The paper introduces "PDC-Net," aimed at discerning the impact of mutations on protein-protein interaction (PPI) binding affinity changes, denoted as ΔΔG. PDC-Net employs probability density clouds (PDCs) to model the magnitude and dynamics of protein movements during binding. The technique utilizes aligned networks for distributing equilibrium state representations in molecular systems. Two physics-inspired pretraining tasks are proposed, leveraging molecular dynamics simulations and a repository of static protein structures. Noteworthy contributions include:
- The novel representation of protein structures through PDCs, capturing equilibrium fluctuations and conformational changes at interfaces.
- Physics-derived pretraining tasks improving predictions of mutation effects on binding affinity.
- Comparative performance to empirical energy functions and other deep learning methods in predicting ΔΔG upon mutations.
优点
Originality: Conceptualizing atom positions in proteins as probability distributions rather than fixed coordinates is an intuitive idea. While the high-level PDC representation may be intuitive, the specific technical realization shows creativity. Propagating these distributions through the network is also novel and tailored to the PDC formulation.
Quality: The proposed methods seem technically sound. The mathematical formulations for computing distribution parameters of geometric features are clearly derived (eq.2 can be improved). The network architecture modifications align well with the goal of propagating distributions. The experiments also appear rigorous.

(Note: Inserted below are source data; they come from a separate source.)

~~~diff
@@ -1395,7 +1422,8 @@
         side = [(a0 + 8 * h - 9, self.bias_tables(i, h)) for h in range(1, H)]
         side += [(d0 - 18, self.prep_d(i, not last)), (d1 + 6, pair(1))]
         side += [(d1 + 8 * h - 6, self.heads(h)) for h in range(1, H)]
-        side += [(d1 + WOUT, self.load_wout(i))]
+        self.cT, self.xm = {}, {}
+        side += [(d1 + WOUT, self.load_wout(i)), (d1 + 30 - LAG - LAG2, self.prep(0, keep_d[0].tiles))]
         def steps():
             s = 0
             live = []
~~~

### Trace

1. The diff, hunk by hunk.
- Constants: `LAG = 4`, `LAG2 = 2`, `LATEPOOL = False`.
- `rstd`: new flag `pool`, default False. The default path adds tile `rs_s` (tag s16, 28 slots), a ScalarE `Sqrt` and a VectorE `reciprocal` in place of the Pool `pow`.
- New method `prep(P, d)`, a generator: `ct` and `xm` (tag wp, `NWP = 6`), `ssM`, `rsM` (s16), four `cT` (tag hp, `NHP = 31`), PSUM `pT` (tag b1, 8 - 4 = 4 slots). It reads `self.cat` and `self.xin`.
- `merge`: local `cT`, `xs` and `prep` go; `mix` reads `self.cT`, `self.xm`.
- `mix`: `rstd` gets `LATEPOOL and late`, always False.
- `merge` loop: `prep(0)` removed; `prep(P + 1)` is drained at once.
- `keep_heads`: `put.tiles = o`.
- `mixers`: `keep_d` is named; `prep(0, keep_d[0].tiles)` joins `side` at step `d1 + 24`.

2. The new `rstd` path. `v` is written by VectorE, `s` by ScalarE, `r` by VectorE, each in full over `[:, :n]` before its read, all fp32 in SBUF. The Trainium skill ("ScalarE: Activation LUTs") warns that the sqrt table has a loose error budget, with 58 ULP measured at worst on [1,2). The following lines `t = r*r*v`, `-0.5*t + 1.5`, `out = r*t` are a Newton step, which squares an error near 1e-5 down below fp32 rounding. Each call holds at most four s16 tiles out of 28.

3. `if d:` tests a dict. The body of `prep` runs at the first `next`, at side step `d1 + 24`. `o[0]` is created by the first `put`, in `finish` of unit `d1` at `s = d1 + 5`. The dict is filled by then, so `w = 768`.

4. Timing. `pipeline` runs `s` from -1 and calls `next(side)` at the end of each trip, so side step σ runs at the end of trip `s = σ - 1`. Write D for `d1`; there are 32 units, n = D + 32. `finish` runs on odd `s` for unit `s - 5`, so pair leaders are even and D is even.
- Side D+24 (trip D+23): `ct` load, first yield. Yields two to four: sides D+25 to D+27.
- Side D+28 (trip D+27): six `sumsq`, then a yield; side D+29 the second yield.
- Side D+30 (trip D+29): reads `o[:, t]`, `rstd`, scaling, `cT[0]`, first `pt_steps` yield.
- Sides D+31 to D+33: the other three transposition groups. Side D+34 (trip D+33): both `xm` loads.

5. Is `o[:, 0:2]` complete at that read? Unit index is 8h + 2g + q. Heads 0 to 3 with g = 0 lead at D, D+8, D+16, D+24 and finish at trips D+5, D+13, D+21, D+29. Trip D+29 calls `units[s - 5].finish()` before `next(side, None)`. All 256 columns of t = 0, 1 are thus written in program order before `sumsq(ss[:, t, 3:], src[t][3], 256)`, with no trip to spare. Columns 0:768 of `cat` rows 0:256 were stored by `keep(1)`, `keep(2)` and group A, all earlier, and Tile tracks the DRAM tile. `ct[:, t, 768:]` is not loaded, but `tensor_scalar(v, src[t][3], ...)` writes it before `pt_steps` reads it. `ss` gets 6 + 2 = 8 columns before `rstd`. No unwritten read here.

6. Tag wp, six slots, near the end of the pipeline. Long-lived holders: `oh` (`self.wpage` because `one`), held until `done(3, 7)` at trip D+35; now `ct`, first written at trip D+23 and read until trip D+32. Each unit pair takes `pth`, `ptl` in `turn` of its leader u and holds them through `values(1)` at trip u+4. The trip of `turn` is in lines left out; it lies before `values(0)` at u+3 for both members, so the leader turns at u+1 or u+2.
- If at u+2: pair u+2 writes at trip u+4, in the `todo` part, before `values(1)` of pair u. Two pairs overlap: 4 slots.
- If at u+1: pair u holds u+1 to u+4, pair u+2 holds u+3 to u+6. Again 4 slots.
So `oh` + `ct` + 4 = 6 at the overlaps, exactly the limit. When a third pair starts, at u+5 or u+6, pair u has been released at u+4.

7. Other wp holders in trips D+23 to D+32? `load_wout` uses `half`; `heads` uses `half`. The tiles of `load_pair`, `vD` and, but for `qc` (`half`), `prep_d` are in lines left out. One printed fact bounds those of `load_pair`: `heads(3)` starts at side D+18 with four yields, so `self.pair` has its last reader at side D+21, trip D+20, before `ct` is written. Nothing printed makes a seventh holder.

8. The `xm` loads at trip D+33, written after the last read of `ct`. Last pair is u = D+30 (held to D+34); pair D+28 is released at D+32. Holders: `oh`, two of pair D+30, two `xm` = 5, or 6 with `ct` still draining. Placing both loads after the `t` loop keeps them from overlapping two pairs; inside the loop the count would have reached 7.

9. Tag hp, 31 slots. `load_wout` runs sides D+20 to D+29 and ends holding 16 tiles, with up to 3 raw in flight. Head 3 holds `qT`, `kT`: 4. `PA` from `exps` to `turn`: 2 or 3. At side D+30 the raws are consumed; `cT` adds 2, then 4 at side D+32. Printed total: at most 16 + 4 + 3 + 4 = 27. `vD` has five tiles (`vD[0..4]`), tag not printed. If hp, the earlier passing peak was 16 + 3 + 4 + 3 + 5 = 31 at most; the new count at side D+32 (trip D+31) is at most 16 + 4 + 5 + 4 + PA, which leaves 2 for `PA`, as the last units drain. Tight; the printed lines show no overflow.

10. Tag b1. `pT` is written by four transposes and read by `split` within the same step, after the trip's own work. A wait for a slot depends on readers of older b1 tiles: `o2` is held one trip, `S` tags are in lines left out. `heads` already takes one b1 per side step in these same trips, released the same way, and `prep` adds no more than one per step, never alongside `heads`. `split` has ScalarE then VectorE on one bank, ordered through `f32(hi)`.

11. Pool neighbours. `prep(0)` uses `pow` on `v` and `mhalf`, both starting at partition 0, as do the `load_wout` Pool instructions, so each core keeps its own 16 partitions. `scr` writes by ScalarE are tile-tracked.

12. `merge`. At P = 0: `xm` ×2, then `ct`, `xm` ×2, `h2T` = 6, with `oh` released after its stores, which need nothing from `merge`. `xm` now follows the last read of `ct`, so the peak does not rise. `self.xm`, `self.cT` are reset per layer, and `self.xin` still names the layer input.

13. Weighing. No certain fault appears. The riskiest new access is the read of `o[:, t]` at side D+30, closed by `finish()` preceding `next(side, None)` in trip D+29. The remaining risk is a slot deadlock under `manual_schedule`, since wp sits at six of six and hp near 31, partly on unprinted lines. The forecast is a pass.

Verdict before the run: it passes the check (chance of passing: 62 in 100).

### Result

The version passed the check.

Clarity: The paper is in general well-written and easy to follow.
Significance: The PDC representation and physics-inspired pretraining provide useful modeling advances. The superior performance demonstrates the significance of better capturing protein dynamics.
缺点
Limited evaluations: The evaluation is currently limited to only binding affinity prediction on a single dataset. Testing the methods on additional molecular modeling tasks and datasets would be beneficial to demonstrate broader utility.
Significance: The gains over prior methods, while significant, are still arguably incremental.Discussing current limitations and potential future directions would enrich the discourse. Examining the model's performance in extreme cases (e.g., |ΔΔG| > 5) could probably yield insights.

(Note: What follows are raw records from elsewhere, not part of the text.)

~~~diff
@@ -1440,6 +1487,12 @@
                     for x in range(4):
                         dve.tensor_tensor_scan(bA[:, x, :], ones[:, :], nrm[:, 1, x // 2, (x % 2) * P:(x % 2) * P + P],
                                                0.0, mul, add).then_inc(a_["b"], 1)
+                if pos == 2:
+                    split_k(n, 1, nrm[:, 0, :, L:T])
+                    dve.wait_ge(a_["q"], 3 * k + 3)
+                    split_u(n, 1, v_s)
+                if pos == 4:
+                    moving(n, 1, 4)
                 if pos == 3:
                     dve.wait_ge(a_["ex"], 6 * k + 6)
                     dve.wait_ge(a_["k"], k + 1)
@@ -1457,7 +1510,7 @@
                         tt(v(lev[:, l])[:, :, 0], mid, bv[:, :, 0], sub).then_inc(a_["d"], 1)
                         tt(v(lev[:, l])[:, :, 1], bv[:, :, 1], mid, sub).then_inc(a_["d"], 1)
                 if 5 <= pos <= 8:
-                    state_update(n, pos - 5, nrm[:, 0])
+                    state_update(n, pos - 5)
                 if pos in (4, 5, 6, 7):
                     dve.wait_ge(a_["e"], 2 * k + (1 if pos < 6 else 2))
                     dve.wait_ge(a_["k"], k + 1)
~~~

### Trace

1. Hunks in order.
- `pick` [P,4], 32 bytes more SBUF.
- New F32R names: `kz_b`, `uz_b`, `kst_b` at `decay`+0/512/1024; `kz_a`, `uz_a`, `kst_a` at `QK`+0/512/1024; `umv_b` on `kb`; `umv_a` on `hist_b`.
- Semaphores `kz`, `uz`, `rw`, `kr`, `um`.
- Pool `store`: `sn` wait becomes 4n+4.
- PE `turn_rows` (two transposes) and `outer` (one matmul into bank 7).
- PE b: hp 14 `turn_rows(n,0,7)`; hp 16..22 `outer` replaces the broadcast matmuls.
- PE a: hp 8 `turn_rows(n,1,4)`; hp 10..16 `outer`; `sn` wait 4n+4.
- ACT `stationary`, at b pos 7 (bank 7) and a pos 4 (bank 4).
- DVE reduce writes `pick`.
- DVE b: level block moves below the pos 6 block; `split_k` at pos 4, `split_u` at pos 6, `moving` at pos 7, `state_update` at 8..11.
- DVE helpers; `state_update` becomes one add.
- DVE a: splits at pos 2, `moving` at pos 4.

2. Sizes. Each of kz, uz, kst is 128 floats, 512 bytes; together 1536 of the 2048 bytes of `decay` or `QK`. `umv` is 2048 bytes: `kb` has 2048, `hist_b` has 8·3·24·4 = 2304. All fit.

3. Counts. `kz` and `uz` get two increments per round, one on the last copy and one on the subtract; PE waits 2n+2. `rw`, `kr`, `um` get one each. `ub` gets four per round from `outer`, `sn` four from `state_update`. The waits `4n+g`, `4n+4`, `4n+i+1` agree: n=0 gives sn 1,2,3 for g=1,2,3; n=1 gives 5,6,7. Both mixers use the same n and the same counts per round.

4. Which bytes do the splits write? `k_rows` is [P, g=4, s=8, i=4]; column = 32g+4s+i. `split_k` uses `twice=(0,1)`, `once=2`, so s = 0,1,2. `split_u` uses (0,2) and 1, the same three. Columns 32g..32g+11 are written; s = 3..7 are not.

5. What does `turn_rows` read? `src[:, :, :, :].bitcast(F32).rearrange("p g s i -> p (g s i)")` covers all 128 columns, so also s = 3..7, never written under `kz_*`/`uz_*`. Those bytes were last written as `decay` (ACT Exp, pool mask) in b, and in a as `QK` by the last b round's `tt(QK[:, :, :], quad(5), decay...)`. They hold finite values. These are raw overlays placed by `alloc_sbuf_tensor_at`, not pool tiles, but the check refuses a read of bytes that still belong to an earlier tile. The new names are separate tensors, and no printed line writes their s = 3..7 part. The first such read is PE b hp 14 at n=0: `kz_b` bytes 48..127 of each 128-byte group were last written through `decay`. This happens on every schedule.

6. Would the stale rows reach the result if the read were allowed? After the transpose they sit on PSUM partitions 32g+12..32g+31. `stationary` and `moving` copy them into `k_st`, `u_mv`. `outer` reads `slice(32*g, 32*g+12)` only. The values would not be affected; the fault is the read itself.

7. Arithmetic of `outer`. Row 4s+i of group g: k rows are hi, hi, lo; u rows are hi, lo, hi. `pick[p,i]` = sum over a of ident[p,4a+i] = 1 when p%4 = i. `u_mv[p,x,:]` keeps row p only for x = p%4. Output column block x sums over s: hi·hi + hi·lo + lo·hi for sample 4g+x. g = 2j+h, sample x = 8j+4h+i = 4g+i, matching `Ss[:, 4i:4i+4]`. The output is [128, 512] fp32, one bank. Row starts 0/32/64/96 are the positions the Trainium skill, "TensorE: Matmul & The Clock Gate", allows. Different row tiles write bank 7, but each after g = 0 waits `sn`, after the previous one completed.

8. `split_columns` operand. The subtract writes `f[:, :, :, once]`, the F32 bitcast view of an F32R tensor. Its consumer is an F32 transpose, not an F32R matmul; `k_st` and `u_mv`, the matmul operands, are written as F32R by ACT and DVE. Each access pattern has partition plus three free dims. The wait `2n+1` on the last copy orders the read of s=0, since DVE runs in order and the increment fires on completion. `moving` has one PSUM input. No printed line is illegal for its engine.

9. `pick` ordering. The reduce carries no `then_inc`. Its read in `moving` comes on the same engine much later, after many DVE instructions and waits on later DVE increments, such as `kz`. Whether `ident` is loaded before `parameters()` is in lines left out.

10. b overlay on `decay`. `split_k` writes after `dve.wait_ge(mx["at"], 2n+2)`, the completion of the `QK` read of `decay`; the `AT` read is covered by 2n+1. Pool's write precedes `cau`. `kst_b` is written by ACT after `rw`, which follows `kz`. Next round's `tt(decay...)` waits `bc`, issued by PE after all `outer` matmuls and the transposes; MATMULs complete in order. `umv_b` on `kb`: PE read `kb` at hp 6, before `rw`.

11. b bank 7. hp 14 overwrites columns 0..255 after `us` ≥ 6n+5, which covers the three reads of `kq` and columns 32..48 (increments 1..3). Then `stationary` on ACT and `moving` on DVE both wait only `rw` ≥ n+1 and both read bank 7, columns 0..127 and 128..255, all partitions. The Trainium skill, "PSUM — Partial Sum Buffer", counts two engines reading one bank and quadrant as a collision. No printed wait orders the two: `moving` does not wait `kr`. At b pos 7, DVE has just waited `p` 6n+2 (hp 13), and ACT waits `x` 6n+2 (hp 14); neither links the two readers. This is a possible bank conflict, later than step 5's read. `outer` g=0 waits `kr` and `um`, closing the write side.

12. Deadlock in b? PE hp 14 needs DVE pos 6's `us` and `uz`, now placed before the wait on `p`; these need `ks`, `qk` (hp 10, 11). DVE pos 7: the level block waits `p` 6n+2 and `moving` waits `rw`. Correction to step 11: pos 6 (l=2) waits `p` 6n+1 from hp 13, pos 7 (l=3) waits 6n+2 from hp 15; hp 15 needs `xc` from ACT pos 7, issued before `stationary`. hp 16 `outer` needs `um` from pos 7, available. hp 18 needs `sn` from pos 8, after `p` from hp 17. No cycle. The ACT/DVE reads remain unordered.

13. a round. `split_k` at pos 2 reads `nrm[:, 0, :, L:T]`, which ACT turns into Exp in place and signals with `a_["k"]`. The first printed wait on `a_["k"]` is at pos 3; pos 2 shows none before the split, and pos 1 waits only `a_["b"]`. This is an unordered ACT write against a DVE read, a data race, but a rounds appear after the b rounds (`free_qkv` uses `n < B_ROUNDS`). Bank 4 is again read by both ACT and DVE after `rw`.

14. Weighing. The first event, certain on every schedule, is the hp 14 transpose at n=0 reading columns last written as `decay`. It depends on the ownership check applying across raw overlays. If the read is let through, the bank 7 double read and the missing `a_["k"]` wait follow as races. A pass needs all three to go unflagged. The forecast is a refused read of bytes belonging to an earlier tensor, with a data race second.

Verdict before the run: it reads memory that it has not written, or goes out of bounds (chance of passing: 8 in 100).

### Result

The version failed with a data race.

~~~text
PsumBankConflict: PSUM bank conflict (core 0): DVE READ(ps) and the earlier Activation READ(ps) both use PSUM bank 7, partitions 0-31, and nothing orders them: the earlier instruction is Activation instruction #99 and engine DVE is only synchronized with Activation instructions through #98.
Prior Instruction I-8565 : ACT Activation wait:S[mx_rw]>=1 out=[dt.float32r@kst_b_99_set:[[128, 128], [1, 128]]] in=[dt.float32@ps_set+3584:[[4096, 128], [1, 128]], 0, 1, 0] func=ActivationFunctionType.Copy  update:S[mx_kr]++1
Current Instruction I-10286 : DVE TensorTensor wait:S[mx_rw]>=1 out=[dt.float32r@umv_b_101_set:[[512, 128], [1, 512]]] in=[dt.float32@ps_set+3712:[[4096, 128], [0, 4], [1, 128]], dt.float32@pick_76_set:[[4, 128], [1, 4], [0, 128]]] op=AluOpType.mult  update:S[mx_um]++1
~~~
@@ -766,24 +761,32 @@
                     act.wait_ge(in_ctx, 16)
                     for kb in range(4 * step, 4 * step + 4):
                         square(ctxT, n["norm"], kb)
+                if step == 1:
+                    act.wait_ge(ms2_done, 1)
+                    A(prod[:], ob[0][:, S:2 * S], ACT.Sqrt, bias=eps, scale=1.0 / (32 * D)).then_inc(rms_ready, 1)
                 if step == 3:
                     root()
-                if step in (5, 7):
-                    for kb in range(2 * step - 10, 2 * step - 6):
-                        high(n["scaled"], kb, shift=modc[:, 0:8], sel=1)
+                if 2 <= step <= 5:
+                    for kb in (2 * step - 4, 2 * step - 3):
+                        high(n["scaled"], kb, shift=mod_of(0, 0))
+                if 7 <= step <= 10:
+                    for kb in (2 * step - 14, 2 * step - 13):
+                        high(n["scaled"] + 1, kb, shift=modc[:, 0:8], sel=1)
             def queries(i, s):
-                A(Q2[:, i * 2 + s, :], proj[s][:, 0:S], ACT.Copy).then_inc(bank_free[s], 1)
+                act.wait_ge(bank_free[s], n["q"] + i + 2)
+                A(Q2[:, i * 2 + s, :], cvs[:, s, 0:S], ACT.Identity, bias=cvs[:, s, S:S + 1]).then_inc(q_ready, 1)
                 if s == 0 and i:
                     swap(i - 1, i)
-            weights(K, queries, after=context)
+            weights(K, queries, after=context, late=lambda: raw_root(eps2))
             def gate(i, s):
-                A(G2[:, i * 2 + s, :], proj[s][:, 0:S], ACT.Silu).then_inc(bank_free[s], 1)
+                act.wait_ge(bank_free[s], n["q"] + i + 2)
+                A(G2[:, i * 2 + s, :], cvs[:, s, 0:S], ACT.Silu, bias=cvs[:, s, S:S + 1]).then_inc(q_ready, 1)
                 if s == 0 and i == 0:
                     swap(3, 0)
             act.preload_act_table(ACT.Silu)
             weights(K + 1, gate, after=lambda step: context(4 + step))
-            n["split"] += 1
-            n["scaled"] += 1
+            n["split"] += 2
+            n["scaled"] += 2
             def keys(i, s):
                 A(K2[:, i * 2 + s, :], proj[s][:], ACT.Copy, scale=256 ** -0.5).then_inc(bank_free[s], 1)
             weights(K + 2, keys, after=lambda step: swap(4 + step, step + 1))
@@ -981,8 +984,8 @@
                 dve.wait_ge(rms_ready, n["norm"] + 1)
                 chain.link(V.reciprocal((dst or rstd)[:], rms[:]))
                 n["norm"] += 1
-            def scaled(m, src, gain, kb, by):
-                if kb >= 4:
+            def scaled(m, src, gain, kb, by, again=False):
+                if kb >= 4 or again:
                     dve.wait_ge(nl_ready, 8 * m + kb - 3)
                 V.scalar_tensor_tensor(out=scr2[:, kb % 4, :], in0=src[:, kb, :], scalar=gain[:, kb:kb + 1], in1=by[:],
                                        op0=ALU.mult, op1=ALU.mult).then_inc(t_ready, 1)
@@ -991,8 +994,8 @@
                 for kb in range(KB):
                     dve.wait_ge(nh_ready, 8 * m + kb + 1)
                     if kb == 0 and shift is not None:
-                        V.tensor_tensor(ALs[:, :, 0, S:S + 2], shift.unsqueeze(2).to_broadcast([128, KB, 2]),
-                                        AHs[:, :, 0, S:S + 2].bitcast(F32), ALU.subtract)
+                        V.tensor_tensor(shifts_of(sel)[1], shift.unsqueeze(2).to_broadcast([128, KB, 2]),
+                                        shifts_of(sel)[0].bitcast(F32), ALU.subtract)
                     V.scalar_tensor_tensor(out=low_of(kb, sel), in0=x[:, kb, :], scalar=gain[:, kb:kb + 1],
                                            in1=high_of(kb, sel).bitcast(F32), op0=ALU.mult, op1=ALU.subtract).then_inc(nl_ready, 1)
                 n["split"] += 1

Clarity: The intuition behind the physics-inspired pretraining (PIP) task could be explained more clearly. Some additional details on how optimizing the vectorized fluctuation target enables capturing thermodynamics would be helpful. The ablation studies could be elaborated on more to provide intuition about the contribution of each component. In particular, explaining the effect of the MRM in "Per-Structure" and "Overall" settings would make the gains more understandable. In general, some parts like the mathematical formulations are very technical and could use more plain language descriptions to make the concepts more accessible. The categorization of methods for comparison could be clarified further. Simply labeling methods like ESM-IF and MIF as "unsupervised/semi-supervised" is ambiguous, since all techniques are supervised trained on ∆∆G labels for the end task.
Spelling: Minor typographical errors need correction, such as "decpicts" in the caption of Figure 2.
问题
Extensions of PDC-Net: Have you considered evaluating PDC-Net on additional molecular modeling tasks beyond binding affinity prediction? Testing generalizability to other problems like protein structure prediction could better validate its utility.